All’uscita del parco Lo vide un uomo dirigersi verso di loro e ne fu turbato: chiese a Lyz se non le sembrava che camminasse in modo innaturale, strisciando la gamba sinistra e con una spalla incassata sul punto di slogarsi, se fosse sicura che non lo conoscessero o se per caso non lo avessero già visto prima. Si fermarono sotto il cono di luce di un lampione portandosi le mani in tasca, finché l’uomo non li raggiunse e li superò senza badare a loro.

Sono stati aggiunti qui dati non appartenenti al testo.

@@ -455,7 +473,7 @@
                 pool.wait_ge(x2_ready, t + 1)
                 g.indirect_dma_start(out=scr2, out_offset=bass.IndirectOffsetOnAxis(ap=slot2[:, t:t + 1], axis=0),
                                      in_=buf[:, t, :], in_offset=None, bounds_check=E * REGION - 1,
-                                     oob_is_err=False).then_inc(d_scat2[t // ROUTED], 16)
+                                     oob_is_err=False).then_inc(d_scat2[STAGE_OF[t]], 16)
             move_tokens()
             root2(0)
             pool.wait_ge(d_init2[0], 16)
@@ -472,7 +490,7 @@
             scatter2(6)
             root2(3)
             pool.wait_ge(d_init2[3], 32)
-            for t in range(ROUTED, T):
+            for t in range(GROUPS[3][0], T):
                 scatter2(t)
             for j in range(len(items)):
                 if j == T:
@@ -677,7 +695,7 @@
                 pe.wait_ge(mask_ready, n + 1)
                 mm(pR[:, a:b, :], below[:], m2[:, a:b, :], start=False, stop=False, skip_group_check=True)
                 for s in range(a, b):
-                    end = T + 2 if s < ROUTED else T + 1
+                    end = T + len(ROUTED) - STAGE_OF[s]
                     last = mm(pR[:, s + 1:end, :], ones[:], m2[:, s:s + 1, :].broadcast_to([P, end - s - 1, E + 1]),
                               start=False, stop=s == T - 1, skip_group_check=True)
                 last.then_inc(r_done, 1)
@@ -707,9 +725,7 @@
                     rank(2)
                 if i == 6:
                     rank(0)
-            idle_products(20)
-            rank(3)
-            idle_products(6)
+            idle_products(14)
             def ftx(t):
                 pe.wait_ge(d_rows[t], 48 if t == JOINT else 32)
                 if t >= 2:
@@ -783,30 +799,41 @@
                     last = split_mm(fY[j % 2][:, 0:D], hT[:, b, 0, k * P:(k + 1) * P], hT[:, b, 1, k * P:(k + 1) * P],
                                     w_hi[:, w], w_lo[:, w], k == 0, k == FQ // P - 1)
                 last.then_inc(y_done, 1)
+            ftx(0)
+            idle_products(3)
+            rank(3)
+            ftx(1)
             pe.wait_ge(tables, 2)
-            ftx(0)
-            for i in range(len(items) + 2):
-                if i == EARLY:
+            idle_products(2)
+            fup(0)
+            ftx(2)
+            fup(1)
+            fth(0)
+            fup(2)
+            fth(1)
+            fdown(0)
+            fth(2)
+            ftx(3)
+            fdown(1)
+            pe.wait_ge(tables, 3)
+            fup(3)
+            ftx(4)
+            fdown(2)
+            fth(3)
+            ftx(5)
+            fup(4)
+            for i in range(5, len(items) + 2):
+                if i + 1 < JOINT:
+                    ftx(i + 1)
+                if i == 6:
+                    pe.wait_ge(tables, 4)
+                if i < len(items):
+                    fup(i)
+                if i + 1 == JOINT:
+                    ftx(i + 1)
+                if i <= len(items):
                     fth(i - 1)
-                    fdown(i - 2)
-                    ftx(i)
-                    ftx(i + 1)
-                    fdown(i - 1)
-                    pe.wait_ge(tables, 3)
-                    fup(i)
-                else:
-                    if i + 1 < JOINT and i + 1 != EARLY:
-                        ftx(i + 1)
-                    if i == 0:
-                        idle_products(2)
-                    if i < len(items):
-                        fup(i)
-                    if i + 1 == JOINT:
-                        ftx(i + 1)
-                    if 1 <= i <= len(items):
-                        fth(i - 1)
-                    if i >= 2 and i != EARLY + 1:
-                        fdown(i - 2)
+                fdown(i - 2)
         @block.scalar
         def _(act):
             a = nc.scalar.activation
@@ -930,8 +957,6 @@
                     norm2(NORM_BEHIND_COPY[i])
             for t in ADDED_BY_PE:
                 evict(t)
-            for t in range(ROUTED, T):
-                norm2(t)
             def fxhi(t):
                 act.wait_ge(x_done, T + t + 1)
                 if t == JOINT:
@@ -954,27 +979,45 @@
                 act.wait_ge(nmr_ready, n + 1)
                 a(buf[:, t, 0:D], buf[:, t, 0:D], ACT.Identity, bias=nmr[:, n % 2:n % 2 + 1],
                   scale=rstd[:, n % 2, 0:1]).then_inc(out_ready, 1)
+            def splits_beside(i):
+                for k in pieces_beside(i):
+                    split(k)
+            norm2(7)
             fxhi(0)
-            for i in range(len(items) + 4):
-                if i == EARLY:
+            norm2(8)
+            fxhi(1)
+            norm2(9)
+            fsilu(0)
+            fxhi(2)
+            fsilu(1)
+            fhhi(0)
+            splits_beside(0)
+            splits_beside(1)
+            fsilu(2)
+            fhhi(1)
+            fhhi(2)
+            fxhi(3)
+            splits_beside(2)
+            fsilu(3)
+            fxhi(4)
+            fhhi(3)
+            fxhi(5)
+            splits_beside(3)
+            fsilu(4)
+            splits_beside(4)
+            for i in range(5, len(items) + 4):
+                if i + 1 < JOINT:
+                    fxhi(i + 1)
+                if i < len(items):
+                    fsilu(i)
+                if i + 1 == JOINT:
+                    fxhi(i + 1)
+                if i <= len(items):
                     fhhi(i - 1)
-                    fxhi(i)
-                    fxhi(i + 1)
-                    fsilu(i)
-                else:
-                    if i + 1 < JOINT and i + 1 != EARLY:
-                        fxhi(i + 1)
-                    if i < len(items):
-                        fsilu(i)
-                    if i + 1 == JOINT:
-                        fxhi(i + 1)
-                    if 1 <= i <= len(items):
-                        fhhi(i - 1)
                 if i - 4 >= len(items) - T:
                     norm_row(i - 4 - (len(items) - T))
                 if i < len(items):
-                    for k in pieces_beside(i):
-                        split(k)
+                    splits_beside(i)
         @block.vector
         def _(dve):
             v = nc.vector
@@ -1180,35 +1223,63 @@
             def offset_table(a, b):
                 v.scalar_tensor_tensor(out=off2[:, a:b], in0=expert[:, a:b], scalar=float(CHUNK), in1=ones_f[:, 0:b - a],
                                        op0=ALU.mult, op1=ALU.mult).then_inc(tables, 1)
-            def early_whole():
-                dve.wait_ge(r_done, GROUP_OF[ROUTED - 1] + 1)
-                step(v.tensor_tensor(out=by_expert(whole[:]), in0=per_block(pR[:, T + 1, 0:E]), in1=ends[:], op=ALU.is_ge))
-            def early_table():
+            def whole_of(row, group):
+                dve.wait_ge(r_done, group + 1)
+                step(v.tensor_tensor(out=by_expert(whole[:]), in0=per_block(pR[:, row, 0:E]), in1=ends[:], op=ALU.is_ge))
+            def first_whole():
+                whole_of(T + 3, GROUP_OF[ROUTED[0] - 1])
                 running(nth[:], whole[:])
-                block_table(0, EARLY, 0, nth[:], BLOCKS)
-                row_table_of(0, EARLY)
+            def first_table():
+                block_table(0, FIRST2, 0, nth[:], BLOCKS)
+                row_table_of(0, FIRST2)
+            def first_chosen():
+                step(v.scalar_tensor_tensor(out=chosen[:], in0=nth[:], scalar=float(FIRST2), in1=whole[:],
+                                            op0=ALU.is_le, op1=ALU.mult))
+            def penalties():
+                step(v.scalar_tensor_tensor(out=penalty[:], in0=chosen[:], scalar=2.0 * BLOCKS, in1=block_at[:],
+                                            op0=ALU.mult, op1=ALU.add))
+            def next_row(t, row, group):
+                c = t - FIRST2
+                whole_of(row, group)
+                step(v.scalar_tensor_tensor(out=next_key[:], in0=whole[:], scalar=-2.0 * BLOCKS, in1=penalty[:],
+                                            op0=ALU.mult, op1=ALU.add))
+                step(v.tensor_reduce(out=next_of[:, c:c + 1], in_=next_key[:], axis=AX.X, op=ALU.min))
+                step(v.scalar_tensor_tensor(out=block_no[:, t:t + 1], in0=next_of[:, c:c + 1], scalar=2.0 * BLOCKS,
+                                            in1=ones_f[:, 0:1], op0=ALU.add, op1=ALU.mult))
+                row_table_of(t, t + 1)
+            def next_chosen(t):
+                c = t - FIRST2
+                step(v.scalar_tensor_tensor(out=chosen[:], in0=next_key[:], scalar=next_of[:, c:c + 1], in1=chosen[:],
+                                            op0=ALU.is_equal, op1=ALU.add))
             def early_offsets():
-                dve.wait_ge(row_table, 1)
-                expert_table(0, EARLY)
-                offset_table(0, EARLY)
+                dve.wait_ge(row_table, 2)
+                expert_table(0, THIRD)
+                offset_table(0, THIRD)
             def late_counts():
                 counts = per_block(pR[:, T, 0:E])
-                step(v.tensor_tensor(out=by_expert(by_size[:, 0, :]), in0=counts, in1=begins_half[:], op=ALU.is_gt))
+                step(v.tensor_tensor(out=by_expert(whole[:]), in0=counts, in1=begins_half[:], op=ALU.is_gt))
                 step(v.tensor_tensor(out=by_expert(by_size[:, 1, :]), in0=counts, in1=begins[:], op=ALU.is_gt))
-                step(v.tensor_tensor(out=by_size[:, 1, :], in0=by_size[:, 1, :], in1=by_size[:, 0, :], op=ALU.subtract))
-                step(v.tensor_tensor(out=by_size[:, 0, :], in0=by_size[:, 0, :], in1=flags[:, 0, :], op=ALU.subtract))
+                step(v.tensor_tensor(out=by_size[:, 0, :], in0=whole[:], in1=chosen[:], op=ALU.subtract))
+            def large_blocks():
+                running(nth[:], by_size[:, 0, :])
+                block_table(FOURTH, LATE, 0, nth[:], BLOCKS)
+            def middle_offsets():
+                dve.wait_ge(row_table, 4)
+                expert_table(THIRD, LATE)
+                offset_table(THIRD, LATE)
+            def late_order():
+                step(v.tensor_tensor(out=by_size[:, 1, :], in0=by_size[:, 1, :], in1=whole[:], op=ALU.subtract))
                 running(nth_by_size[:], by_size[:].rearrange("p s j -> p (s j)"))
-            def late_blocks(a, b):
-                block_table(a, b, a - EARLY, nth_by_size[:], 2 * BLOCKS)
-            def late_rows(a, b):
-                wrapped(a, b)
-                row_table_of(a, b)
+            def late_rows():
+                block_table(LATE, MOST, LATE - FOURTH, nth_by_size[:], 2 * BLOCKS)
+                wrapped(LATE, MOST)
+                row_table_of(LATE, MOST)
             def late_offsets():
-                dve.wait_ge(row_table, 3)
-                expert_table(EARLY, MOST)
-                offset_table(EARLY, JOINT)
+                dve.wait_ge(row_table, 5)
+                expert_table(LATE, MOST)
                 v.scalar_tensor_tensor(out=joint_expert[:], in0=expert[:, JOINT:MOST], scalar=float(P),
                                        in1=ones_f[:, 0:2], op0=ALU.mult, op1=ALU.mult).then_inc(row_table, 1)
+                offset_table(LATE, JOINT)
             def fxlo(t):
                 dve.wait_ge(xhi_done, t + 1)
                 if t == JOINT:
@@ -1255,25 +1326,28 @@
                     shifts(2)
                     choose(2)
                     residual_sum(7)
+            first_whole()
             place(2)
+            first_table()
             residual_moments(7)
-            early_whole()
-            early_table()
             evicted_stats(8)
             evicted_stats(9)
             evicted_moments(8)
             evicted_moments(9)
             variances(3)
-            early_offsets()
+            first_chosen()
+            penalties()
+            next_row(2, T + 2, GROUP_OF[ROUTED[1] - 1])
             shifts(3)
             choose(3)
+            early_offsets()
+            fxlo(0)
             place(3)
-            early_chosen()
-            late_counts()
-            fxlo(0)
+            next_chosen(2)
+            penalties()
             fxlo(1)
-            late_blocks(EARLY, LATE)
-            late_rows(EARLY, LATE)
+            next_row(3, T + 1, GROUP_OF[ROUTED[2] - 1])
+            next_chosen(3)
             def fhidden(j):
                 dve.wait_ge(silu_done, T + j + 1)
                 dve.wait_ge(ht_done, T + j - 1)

Più tardi quella notte Lyz sognò quell’uomo. Si era addormentata nella sua stanza sfogliando una rivista di judo, mentre ai piedi del letto l’uomo le sussurrava che sembrava davvero la bambina ritratta in copertina per avere appena ucciso un avversario con un colpo solo; nella fotografia la piccola aveva la cintura slacciata ancora sporca di sangue, le unghie spezzate, i capelli bagnati, le gengive scoperte, i denti piccoli e bianchi e lo stesso sorriso che aveva Lyz mentre dormiva. L’uomo si sfilò la cintura dai pantaloni, poggiò la fibbia sugli occhi della donna e la punta del cuoio sulle labbra in copertina, aprì la finestra e scivolò via lungo la grondaia.
La mattina dopo Lyz fu svegliata da un grido. Qualcuno era stato ammazzato nel comprensorio dove era andata ad abitare.